Писавший этот текст вряд ли думал в тот момент, что рано или поздно живой голос Виктора Сосноры закрепится в недрах небольшого пластмассового кружка с помощью непостижимого цифрового кода. Но вот, послушав аудиозаписи, я должен признать, что четыре страдательных глагола в финале вышеприведенного фрагмента сохраняют свою таинственную актуальность и посегодня. Ибо в случае Сосноры мы особенно выпукло и осознанно имеем дело с явлением, проще всего обозначаемым словом “одиночество”.

Весной прошлого года в маленьком эссе, написанном Вл. Новиковым к 70-летию поэта, прозвучало неотступное: “Почему так беспощадно изгнал Соснора из своего словаря слово “двое”?” [11]

Появление трех компакт-дисков на какое-то время, возможно, снимает этот вопрос. Во всяком случае, на время их звучания.

Остается только добыть книжки с дисками, настроить тот или иной аппарат на воспроизведение и для чистоты встречи надеть наушники.

 

Другие статьи "Звучащая литература" можно найти по ссылке.

 

 

[1] Федеральная архивная служба России. Российский государственный архив фонодокументов. Обзор фондов (часть III — IV). М., 2002, стр. 42.

[2] Кокто-Пуленк. “Голос”. Лирическая трагедия. Моноспектакль театра комической оперы (Париж), 1960 г. Исполняет Дюваль Дени. Переводит и комментирует Лиля Брик. [Государственный Литературный музей]. Москва, 1997. Из коллекции Василия Катаняна.
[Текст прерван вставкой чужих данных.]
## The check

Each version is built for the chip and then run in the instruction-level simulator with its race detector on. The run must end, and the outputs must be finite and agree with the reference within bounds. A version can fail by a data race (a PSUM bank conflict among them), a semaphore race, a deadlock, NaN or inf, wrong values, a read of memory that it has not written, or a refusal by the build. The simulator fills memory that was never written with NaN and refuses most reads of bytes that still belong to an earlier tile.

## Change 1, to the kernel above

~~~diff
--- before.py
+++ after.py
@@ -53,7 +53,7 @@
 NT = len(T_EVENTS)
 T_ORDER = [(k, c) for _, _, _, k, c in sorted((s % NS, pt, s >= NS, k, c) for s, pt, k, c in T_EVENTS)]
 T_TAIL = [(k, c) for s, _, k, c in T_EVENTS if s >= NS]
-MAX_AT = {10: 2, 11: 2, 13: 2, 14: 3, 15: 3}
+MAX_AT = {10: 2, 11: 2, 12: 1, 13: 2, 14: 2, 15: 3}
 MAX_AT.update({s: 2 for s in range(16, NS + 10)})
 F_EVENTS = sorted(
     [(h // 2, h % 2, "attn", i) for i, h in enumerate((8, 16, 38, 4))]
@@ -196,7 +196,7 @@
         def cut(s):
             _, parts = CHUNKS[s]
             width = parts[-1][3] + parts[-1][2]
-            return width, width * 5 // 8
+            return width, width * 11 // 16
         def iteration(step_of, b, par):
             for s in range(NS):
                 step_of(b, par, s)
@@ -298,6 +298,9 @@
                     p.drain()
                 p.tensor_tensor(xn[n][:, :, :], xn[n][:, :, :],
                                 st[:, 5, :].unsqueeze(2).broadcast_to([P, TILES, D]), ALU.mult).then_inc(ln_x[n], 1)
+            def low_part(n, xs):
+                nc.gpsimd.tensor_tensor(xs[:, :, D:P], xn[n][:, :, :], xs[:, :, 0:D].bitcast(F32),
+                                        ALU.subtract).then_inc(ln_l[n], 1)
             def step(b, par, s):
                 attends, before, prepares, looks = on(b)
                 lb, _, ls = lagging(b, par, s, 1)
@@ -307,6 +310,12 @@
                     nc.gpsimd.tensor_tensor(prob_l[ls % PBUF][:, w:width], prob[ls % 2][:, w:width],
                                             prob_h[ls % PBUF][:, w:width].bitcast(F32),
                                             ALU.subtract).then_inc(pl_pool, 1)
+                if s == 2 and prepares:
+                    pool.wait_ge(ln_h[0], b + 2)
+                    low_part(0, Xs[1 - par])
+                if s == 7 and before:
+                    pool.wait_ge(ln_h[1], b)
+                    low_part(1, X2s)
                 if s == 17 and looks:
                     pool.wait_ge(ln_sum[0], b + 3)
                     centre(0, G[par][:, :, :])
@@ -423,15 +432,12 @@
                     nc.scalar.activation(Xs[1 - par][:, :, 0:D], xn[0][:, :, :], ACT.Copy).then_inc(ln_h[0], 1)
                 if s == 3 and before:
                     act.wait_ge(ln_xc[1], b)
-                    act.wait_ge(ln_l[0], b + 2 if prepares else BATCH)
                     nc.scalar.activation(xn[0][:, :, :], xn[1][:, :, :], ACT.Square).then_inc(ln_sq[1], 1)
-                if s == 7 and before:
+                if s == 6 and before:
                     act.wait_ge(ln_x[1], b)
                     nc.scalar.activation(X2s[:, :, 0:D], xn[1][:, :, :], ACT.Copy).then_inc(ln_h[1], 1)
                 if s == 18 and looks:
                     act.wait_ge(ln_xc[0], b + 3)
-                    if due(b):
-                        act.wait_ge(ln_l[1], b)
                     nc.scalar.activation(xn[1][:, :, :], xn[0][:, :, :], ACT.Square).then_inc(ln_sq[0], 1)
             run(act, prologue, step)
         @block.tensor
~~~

Тираж 20 экз. только для демонстрации в ГОСЛИТМУЗЕЕ и его филиалах. (Пояснительный текст на обложке аудиокассеты воспроизводится нами дословно, с сохранением особенностей написания имен и названий).

[3] На самом деле минимальные авторские ремарки вроде “трубка падает”, “ложится на кровать, сжимает телефон руками” или “плачет”.

[4] Брик Лиля. Пристрастные рассказы. Нижний Новогород, “ДЕКОМ”, 2003.

[5] См.: Ваксберг Аркадий. Загадка и магия Лили Брик. М., 2004, стр. 128.

[6] Катанян Василий. Прикосновение к идолам. М., 1997, стр. 131.

[7] См.: Генс-Катанян Инна. Дома и миражи. М., 2005, стр. 76.

[8] Виктор Соснора. Стихотворения из книги “Кристалл”. Читает автор. Звукорежиссер Г. Любимов, редактор М. Тулин, художник П. Киселев, фото В. Барановского. ї “Мелодия”, 1981 / Всесоюзная студия грамзаписи.

Благодарю Ольгу и Владимира Новиковых за возможность познакомиться с этой пластинкой.

[9] Вот начало этого эссе: “Он зашел далеко. В самозаточении, в отъединении от людей. В индивидуализации поэтического языка и ритма. В расщеплении слова и добывании из него ядерной энергии, созидательной для будущего и сокрушительной для прижизненного обыденного бытия.

В поэзии есть амплуа левого крайнего. Левого в эстетическом смысле. Перефразируя Пастернака, скажем: если это место вакантно, никем не занято, то это опасно для поэзии как таковой. По левому краю у нас играл Хлебников, потом Цветаева. Затем по воле судьбы и по природе таланта здесь появился Виктор Соснора” (Новиков Вл. Школа одиночества. К 70-летию Виктора Сосноры. — “Звезда”, 2006, № 4).